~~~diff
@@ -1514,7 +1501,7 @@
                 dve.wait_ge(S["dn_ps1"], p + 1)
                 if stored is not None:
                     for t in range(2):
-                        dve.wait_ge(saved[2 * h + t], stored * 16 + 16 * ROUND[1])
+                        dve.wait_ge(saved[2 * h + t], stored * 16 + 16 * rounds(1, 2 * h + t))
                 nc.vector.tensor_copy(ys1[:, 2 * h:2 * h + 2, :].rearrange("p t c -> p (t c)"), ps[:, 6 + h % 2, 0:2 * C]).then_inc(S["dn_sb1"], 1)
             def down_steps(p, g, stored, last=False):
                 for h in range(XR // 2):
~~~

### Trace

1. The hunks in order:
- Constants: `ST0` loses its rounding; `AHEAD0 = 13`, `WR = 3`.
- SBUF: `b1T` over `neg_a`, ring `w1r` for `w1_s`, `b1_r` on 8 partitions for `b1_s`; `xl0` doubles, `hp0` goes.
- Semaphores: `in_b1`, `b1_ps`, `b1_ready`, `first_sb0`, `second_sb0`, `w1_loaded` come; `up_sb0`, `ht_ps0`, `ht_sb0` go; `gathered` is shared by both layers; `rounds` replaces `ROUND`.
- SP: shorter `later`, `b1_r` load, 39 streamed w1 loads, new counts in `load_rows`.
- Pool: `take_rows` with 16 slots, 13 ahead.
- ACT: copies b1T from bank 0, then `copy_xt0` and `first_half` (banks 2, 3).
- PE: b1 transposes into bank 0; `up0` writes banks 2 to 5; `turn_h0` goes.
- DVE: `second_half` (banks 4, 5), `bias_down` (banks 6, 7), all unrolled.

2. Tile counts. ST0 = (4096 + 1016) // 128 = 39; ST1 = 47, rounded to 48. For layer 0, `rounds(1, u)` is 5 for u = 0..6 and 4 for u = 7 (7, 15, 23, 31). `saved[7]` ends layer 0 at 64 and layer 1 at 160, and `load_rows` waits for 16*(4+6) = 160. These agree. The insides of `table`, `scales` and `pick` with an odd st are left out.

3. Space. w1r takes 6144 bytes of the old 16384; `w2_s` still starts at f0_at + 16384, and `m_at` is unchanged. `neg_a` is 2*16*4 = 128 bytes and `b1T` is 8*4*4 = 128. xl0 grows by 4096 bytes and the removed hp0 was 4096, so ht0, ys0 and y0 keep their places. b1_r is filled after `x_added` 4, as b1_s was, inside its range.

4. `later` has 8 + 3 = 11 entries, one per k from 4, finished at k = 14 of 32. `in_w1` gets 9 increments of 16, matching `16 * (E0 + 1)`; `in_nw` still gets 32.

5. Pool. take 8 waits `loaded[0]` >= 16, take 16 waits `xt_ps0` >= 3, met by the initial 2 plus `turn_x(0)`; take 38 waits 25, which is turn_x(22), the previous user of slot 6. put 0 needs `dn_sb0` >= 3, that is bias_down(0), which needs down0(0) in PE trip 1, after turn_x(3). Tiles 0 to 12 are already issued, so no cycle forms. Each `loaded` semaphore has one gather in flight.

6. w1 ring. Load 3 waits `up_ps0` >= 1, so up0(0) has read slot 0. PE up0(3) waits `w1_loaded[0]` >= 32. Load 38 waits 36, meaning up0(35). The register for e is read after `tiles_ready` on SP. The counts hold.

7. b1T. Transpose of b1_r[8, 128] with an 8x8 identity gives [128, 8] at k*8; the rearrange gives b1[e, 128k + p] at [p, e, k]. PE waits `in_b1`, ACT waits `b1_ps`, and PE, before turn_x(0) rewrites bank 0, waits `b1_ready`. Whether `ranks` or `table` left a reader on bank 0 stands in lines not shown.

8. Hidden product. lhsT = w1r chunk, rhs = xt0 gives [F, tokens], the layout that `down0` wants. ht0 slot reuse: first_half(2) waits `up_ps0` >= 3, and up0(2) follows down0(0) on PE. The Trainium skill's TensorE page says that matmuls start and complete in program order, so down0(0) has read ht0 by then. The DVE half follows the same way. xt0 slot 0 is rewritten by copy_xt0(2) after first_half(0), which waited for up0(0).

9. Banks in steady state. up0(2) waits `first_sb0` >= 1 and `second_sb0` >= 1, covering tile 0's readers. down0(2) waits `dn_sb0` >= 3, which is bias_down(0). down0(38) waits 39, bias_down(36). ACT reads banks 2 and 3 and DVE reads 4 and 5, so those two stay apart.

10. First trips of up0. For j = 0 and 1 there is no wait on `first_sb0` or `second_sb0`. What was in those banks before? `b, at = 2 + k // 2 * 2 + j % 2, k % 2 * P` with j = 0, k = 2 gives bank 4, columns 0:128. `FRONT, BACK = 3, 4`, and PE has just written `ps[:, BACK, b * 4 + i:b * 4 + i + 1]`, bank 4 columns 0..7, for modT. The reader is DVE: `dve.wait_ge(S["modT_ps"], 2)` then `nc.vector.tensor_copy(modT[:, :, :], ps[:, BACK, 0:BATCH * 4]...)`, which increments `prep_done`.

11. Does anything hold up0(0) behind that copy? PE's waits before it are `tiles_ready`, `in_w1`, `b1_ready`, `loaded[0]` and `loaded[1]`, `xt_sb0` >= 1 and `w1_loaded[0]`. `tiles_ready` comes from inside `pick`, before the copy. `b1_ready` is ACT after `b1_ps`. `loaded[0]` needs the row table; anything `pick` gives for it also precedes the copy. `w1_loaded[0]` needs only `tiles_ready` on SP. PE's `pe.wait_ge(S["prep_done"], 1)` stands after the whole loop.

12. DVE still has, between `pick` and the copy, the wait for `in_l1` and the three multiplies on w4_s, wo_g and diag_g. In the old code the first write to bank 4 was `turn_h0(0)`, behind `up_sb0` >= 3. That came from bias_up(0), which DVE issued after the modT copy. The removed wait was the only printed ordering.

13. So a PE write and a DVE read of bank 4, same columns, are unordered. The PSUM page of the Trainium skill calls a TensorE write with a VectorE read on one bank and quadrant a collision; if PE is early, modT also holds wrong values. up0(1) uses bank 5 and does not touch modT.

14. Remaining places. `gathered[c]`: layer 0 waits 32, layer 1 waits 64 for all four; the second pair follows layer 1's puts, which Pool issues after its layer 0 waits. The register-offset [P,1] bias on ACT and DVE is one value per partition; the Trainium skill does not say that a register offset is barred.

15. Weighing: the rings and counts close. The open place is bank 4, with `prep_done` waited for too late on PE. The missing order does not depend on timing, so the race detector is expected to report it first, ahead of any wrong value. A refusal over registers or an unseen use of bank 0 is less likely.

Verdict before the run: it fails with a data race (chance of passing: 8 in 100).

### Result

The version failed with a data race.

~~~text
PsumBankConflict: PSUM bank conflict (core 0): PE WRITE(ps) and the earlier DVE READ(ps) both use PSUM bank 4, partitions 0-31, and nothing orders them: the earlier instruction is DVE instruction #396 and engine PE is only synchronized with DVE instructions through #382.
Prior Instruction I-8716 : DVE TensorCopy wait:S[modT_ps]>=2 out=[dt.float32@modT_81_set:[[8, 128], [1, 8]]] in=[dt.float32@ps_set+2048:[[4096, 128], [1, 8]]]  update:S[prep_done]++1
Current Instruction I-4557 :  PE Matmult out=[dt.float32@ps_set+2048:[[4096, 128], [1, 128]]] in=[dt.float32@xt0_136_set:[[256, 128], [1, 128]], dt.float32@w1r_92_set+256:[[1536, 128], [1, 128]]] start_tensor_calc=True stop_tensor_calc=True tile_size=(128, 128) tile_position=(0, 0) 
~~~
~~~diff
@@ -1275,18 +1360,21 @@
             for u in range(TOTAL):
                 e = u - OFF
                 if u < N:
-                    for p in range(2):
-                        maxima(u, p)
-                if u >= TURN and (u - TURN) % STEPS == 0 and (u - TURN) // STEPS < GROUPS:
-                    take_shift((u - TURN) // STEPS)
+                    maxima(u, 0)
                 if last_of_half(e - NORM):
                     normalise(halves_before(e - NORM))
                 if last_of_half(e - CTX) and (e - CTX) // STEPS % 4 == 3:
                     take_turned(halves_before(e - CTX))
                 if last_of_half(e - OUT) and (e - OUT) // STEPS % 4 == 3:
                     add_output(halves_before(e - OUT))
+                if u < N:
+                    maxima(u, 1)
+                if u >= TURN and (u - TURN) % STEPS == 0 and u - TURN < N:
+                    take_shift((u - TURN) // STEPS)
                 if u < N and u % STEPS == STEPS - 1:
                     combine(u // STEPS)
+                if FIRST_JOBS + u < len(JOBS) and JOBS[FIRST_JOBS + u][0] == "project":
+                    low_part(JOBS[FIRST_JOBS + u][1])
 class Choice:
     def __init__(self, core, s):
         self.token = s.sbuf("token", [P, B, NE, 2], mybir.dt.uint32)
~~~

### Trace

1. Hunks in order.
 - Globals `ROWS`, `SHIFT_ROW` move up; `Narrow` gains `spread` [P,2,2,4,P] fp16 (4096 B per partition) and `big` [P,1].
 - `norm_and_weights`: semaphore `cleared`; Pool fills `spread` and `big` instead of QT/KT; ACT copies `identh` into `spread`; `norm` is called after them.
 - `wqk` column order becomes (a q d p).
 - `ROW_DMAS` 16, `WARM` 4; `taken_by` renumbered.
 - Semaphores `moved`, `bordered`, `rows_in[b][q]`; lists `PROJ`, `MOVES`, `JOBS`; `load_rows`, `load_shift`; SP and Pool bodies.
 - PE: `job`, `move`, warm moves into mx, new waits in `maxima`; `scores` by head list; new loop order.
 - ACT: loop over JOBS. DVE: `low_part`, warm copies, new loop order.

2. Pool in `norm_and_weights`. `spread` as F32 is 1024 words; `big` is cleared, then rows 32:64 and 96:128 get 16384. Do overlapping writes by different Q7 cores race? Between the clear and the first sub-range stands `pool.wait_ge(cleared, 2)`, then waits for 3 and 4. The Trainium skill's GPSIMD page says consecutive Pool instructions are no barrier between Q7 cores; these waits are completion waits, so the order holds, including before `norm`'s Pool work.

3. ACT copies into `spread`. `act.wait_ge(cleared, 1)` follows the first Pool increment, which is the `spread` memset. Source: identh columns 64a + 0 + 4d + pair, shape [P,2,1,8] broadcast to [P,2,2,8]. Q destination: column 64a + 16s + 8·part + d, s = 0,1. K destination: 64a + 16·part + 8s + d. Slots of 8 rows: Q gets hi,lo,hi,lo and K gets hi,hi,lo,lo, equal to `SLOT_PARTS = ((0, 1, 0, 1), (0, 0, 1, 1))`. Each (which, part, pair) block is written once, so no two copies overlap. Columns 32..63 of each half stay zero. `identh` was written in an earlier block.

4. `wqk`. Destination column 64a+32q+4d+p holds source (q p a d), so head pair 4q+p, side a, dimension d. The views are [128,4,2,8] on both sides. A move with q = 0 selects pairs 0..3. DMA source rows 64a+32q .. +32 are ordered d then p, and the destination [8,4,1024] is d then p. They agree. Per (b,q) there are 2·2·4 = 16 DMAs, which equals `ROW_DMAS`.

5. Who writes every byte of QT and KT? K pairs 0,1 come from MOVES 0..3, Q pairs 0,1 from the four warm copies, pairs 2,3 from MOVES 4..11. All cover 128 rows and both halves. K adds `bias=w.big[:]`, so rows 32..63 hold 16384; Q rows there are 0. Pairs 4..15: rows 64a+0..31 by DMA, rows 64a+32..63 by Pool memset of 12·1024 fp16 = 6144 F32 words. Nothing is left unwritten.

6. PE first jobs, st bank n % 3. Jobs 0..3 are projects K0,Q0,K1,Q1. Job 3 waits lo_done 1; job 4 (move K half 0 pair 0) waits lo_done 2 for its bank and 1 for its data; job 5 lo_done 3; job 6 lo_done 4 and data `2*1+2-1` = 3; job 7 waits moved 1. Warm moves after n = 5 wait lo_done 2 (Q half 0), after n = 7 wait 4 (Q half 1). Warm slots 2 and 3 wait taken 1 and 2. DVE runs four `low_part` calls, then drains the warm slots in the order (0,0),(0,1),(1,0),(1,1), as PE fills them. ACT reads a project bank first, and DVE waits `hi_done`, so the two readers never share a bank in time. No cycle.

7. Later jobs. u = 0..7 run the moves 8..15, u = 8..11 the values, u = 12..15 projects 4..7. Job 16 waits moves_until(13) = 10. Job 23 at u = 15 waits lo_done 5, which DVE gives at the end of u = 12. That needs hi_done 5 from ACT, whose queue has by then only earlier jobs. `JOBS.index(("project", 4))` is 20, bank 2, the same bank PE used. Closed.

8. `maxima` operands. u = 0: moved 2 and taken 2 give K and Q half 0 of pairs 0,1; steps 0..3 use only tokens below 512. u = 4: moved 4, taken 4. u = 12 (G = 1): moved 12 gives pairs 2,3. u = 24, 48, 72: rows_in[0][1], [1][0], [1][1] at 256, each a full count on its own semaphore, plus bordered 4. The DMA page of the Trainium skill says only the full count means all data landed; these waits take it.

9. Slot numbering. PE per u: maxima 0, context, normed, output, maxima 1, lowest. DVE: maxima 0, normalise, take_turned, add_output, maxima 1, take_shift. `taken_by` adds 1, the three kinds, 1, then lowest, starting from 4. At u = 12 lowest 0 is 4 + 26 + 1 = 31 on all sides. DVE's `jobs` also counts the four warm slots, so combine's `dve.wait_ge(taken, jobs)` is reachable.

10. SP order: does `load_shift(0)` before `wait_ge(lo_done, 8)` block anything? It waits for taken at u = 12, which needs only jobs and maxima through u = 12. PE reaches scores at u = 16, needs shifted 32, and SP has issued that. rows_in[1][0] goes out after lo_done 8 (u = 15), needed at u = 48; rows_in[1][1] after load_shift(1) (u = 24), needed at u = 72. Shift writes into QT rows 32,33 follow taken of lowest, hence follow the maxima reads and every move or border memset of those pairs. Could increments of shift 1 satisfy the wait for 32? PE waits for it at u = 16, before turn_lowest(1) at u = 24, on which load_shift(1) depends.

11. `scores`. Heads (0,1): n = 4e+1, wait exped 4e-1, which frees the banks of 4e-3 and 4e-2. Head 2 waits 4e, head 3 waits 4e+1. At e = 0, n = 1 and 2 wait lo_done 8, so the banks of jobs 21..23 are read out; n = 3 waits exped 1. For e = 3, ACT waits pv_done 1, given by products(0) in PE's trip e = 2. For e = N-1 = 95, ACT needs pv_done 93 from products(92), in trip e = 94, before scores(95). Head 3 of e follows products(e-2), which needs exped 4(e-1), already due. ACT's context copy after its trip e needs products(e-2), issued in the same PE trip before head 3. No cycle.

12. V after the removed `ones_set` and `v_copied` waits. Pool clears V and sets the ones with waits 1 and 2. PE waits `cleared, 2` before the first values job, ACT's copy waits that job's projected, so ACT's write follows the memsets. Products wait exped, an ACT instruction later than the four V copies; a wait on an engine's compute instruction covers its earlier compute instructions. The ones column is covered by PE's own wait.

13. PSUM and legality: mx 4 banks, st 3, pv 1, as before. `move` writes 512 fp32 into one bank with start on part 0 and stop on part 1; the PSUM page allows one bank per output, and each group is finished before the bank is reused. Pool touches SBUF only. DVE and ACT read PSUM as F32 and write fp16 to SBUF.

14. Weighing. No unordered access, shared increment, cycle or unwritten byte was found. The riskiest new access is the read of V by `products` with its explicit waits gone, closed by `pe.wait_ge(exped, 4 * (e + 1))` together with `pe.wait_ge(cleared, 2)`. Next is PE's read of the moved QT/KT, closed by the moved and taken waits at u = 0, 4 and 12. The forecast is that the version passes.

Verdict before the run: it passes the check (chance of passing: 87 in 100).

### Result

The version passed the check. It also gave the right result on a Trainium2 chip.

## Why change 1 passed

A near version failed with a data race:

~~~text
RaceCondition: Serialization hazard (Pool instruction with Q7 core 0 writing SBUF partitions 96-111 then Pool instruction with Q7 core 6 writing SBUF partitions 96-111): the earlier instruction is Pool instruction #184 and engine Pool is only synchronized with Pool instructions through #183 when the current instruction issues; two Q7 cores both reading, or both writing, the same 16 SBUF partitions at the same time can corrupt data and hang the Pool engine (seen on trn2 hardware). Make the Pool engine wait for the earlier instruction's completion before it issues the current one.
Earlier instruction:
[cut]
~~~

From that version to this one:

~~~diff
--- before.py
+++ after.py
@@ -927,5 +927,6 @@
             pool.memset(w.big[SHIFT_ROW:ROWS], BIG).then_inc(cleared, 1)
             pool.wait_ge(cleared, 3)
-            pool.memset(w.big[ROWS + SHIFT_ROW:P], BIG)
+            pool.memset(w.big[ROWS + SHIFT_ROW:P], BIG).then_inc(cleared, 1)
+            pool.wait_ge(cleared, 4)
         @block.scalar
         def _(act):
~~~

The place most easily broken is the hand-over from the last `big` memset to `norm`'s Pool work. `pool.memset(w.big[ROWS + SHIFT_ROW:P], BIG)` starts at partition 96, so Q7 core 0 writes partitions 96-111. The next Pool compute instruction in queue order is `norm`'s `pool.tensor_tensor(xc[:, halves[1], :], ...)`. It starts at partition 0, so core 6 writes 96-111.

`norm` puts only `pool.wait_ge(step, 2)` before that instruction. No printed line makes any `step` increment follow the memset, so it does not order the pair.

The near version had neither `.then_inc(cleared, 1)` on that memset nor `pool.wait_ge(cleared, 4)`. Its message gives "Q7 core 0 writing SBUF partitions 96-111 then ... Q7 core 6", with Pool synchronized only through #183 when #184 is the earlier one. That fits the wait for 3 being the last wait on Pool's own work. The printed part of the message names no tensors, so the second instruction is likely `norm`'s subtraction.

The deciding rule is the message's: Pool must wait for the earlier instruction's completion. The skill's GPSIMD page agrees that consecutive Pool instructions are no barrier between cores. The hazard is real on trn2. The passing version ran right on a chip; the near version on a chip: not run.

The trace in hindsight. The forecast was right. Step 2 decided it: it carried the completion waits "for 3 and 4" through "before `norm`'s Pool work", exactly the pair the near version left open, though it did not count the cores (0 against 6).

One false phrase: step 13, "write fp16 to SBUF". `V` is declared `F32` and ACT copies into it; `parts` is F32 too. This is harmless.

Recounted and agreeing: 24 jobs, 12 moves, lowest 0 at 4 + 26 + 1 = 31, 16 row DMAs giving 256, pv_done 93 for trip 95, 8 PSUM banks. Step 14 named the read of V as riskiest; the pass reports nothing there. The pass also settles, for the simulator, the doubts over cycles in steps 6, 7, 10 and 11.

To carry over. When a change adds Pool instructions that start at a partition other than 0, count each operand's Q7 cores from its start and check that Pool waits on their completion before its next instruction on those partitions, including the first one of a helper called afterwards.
**********
◆ Exercise instructions ◆
Go through the entries and return each line where the word "passes" appears.

◆ Response to this exercise ◆
14. Weighing. No unordered access, shared increment, cycle or unwritten byte was found. The riskiest new access is the read of V by `products` with its explicit waits gone, closed by `pe.wait_ge(exped, 4 * (e + 1))` together with `pe.wait_ge(cleared, 2)`. Next is PE's read of the moved QT/KT, closed by the moved and taken waits at u = 0, 4 and 12. The forecast is that the version passes.
Verdict before the run: it passes the check (chance of passing: 87 in 100).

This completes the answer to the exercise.